Crystal sugar is a replica of sucrose, which is sweet in taste and flat in nature. It is used for crystallization, benefiting qi, moistening dryness and clearing heat. When boiling hot pot soup brine, add rock sugar grams to make the soup mellow and sweet, which can relieve spicy stimulation.

Cooking wine

Cooking wine is made of glutinous rice as the main raw material, which has a soft taste and a special aroma. The main functions of cooking wine in hot pot soup are to enhance fragrance, color, fishy smell and odor.

monosodium glutamate

MSG is extracted from protein-containing substances such as soybean, wheat and kelp, and it tastes delicious. It can help the chafing dish to be fresh and fragrant.

chicken essence

Chicken essence is a powerful fresh-keeping product that has been widely used in recent years. It is refined from eggs and sodium bran.
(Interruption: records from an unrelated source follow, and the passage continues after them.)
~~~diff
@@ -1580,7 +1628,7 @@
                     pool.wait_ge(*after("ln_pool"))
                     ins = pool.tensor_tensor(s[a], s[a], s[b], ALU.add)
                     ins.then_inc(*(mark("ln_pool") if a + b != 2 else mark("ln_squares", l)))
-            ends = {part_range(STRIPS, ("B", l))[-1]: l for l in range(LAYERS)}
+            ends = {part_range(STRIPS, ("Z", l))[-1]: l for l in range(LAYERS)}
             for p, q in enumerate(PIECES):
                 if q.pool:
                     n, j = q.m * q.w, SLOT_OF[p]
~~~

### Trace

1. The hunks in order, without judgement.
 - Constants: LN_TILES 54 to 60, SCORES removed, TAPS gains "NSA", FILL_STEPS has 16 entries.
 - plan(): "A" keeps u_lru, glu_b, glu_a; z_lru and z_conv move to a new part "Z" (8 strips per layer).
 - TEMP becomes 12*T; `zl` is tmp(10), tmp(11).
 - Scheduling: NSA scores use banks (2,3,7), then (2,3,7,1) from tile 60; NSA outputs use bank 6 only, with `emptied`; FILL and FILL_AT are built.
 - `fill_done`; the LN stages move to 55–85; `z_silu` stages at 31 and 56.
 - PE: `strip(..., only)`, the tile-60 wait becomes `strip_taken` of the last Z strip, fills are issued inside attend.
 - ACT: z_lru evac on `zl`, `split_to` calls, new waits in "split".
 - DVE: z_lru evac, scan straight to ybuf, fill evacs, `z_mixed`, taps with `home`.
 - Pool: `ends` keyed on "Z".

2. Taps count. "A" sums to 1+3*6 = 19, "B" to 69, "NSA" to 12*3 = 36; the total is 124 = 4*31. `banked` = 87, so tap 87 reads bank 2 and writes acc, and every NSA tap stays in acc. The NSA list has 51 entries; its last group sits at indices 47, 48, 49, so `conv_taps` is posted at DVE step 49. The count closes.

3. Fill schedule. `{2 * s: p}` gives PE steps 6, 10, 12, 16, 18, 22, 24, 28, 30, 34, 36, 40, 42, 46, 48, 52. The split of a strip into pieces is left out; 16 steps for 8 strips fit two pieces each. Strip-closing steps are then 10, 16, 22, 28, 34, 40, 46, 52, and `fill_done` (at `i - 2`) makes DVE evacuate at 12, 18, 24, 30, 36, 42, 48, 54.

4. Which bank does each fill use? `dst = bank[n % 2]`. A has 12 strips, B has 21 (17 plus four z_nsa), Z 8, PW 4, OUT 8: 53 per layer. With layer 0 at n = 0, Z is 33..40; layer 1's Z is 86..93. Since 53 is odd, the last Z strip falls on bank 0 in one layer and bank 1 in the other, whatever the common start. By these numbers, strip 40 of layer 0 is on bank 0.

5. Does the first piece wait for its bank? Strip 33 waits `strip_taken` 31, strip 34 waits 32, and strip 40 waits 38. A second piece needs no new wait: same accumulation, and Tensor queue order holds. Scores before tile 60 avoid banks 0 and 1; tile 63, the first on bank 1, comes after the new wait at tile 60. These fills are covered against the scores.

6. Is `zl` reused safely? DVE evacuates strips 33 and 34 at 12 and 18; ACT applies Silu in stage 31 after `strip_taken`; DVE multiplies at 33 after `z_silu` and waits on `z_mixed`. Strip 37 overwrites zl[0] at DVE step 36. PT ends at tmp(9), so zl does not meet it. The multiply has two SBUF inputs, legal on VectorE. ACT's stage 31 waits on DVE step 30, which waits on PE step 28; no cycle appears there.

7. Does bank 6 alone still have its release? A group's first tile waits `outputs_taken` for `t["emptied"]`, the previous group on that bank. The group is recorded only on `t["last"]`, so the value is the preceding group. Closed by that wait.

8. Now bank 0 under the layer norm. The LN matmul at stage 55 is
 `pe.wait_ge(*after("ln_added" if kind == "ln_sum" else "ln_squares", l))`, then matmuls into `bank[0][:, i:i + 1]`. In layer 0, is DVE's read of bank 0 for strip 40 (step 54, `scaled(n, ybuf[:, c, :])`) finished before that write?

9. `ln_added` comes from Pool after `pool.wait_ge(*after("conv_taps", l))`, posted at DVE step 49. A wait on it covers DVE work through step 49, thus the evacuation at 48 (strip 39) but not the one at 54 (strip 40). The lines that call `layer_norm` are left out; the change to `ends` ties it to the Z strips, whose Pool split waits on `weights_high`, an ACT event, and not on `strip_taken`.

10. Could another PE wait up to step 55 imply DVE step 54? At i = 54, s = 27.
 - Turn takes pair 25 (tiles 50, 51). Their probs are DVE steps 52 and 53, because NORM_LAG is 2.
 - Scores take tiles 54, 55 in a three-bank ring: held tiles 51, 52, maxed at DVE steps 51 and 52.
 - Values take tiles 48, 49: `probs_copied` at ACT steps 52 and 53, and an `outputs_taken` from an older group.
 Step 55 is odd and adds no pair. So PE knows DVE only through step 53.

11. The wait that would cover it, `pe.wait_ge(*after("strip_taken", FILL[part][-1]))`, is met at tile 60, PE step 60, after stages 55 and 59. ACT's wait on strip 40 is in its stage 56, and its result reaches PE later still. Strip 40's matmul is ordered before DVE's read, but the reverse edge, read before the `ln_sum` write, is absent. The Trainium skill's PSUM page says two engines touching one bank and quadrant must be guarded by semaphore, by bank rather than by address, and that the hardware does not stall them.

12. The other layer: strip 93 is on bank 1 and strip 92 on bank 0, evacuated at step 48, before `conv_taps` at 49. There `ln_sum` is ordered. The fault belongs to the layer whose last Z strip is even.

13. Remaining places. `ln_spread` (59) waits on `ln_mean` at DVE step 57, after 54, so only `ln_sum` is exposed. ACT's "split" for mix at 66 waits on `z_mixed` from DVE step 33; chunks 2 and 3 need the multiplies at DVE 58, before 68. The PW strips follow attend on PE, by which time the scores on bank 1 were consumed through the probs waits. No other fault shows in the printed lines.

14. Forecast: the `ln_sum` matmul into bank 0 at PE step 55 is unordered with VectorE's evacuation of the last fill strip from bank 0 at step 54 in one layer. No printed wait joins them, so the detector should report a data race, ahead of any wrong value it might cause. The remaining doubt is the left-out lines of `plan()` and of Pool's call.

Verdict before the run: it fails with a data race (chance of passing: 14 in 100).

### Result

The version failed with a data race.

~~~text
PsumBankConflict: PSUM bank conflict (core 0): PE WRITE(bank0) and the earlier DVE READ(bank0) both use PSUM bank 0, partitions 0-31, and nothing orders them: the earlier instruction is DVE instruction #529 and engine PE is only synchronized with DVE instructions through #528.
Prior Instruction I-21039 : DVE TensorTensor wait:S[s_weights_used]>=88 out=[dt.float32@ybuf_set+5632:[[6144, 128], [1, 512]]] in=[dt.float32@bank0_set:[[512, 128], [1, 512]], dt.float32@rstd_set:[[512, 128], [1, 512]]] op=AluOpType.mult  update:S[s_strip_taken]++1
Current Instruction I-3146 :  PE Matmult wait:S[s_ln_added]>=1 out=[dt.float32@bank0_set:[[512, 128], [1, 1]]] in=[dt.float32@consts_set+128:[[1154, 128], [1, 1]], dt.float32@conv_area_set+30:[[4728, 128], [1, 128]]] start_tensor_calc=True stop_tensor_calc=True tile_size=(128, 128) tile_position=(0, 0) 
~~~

The umami flavor of chicken essence comes from amino acids decomposed by protein. The role of chicken essence is to enhance the umami flavor and taste.

pepper

Pepper belongs to temperate zone with pungent taste and rich aroma, which has the effects of warming the middle warmer, dispelling cold, invigorating the stomach and regulating qi. Used to remove fishy smell, inhibit odor, enhance fragrance and taste of broth hotpot.